People of color and low-income communities are bearing the brunt of carbon-centric fuel production and changing global climate: why the energy transition is a civil rights concern.

Written by Cailin Mackenzie, GLOBE Intern
Photography by Ingrid Taylar / Flickr Creative Commons

The U.S. Army Corps of Engineers uses a formula to determine allocation of their levee-reinforcement budget. This formula heavily weights potential economic impact of levee failure. In 2011, the Corps reported that their Levee Safety Program contributed to more than $120 billion in prevented damage. Sounds good, right?

In fact, this formula increases the already inequitable impact of climate change on low-income and minority communities, says Jacqueline Patterson, Director of the NAACP Environmental and Climate Justice Program. The failure of levees protecting areas of lower economic infrastructure caused in part the disproportionate impact of Hurricane Katrina on people of color.

Climate justice is a critical consideration to ensure that policy and mitigation strategically target climate change’s disparate consequences.

Patterson was the keynote speaker at Resilience at the Crossroads of Race and Climate Justice, an event hosted by United Indians at the Daybreak Star Center. She gave an insightful overview of the incredibly complex, multifaceted impacts to marginalized communities, from coal ash slides to “fraccidents.” The event was an invaluable lesson in the depth and breadth of climate justice issues and the collaborative partnerships that transcend race and class to address climate change in a socially equitable way.

Environmental justice issues are not limited to climate change and are old news to people of color and low-income communities. After trichloroethylene was discovered in groundwater in Dickson County, Tennessee, white families were warned of the dangerous well water and connected to municipal water, while black families were left to drink contaminated water for years. The black community in Dickson is still suffering widespread cancers and birth defects.

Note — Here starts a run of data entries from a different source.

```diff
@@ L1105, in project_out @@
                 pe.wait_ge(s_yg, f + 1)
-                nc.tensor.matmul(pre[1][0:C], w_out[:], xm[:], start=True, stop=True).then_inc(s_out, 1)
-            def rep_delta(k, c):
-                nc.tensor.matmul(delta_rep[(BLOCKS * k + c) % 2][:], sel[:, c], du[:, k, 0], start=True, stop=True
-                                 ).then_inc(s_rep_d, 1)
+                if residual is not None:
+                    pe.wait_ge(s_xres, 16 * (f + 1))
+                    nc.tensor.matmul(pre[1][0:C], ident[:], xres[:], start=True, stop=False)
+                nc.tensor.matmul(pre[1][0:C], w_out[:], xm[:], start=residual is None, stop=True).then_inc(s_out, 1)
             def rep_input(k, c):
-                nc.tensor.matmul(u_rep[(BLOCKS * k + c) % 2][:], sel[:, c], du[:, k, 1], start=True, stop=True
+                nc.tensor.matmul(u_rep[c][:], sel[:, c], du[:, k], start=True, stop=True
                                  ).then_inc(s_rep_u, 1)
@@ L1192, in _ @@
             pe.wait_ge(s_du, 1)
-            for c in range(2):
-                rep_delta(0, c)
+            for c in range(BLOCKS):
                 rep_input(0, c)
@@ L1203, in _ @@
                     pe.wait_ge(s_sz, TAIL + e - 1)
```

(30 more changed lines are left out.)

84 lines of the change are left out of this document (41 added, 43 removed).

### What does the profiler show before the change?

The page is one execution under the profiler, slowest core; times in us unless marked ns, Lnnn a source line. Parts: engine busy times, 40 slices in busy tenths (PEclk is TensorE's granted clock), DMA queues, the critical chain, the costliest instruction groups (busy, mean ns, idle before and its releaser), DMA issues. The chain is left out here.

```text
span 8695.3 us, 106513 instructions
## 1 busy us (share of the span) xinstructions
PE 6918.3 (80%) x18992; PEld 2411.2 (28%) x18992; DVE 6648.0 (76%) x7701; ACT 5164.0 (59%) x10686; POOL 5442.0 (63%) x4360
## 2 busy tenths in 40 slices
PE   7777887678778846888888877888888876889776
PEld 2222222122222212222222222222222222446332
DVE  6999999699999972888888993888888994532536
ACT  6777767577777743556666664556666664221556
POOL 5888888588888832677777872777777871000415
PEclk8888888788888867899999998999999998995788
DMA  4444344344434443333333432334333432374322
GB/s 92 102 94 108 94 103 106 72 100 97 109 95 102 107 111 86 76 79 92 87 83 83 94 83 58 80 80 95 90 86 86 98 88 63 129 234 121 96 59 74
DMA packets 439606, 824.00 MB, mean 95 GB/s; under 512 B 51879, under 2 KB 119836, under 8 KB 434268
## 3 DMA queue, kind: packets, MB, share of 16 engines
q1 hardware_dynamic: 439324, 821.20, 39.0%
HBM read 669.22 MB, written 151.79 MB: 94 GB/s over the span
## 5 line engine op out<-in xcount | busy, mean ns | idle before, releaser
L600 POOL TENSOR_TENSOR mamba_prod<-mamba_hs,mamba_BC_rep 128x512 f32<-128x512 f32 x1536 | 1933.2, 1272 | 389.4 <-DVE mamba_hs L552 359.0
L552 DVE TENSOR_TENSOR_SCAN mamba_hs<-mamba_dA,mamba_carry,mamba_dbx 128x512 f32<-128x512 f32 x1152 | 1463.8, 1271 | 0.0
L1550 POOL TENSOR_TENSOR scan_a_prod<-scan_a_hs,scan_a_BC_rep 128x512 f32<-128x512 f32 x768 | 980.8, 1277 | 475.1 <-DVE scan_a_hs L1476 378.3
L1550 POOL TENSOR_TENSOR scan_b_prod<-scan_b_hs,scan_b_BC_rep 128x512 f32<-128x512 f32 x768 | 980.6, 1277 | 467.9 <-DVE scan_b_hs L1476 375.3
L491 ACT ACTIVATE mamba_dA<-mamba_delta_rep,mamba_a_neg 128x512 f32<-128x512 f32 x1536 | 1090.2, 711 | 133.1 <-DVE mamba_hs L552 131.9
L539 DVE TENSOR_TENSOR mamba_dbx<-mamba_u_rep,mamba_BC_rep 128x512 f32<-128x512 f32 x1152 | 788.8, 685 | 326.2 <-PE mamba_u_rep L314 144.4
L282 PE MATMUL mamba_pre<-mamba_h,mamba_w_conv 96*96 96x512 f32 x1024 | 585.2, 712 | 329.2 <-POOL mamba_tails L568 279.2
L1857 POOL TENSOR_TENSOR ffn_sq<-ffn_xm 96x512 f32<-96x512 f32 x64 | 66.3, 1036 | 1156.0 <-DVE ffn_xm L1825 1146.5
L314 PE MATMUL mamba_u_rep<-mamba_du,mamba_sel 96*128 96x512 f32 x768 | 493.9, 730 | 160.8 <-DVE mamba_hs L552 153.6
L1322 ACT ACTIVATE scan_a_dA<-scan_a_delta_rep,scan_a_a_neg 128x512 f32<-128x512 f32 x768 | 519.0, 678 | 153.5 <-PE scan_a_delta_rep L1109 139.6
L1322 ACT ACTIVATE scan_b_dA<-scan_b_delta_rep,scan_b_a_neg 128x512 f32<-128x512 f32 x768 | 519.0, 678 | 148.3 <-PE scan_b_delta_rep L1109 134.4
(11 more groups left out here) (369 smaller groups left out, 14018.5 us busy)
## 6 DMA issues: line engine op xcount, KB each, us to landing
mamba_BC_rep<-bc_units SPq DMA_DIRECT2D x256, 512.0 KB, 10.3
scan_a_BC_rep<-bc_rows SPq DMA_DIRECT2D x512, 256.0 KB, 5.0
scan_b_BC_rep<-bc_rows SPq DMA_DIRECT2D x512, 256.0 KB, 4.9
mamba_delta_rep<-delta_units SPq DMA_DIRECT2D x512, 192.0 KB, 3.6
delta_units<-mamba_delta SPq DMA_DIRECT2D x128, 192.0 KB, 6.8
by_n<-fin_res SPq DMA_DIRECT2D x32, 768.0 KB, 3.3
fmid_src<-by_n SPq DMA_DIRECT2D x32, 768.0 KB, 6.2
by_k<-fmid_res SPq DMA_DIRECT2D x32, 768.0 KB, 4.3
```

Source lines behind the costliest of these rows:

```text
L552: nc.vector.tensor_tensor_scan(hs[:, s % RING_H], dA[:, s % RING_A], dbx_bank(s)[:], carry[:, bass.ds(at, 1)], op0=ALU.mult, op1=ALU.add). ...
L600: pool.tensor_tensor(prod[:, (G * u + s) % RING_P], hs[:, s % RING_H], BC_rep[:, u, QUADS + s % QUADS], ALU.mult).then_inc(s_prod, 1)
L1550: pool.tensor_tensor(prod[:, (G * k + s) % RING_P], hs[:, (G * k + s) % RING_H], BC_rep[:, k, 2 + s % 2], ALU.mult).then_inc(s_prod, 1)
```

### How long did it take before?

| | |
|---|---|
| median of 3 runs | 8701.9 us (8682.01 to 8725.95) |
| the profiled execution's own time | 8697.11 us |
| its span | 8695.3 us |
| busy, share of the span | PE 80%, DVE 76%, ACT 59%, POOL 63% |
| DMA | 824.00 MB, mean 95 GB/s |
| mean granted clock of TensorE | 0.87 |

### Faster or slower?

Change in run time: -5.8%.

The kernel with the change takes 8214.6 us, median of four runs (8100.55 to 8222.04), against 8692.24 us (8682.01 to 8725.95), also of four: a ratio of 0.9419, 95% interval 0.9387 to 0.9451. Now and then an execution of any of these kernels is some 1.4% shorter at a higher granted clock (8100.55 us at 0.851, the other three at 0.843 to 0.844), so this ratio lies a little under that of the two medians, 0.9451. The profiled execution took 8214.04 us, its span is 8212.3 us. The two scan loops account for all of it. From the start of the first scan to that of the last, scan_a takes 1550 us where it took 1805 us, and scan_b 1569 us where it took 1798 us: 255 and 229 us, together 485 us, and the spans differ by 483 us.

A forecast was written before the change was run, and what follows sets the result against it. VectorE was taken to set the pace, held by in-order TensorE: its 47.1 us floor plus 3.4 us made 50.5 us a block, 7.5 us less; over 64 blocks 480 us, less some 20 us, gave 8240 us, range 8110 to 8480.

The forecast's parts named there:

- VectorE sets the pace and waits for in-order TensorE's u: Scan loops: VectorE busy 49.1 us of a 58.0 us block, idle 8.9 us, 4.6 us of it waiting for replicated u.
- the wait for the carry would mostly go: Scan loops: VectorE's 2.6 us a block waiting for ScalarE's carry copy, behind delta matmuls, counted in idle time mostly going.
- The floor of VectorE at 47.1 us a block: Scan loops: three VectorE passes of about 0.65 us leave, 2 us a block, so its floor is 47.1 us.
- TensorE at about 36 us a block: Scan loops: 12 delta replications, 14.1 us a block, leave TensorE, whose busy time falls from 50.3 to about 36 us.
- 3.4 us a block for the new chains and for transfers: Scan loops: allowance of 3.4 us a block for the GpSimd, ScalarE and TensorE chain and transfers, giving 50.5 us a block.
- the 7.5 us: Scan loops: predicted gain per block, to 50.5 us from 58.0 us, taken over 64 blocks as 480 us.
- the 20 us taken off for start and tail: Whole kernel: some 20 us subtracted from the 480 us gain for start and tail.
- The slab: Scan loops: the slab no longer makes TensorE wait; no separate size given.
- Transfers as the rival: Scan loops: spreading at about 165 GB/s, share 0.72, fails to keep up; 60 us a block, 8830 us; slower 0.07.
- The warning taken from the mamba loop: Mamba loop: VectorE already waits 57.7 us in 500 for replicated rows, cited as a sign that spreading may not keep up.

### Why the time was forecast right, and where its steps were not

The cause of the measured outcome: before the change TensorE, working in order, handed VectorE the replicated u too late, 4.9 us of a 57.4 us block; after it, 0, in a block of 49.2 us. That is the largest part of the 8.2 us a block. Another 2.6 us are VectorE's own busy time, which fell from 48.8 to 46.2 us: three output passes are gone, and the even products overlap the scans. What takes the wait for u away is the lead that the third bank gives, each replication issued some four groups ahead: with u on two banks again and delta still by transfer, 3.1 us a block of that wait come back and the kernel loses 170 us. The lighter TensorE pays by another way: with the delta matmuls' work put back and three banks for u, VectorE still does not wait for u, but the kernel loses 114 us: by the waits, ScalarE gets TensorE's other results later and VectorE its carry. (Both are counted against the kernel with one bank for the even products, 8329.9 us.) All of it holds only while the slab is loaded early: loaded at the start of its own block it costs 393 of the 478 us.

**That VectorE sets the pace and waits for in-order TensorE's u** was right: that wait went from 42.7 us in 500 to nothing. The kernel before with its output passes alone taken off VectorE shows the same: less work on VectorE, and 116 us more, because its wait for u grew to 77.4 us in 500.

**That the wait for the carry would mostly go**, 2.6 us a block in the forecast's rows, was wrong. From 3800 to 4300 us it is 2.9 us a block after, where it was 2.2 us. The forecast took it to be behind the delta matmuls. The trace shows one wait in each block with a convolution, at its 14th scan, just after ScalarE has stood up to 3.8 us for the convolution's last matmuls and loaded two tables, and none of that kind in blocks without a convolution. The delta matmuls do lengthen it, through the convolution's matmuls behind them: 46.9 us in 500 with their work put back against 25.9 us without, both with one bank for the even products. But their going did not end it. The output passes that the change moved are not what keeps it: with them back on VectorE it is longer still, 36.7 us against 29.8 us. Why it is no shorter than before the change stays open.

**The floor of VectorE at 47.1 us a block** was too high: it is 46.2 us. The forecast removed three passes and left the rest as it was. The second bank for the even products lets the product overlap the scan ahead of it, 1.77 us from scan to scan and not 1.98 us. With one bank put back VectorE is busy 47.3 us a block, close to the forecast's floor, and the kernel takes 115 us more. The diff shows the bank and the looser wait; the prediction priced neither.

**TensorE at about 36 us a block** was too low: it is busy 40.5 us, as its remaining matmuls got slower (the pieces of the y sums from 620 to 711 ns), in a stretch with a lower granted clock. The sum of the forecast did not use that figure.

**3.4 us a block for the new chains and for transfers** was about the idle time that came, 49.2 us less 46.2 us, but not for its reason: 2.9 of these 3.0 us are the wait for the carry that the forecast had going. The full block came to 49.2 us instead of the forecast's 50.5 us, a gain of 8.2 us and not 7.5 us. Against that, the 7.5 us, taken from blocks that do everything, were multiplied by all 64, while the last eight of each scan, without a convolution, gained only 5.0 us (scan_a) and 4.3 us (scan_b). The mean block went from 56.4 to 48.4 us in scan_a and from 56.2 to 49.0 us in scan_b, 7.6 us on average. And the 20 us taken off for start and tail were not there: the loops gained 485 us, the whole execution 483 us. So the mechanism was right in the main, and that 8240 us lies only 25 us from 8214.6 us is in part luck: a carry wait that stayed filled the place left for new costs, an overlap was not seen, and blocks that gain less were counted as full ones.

The Nature Conservancy is determined to hear different perspectives, learn from past discrimination, and implement equitable climate policy. Patterson illustrated how climate justice affects all of the national and global areas where the Conservancy works:

Oceans: Indigenous and low-income communities and communities of color are more likely to live in coastal areas that are vulnerable to rising ocean levels. For example, in 2008 the president of the Maldives hosted an underwater cabinet meeting to illustrate the country’s future with projected sea level rise. Climbing global temperatures are also affecting the fish populations that subsistent fishing communities rely on for survival.

Land: Nearly 26% of African Americans experience food insecurity while the national average is 14.6%. As climate change increasingly impacts agricultural yields and crop diversity, access to nutritious meals may become even more limited for many people of color.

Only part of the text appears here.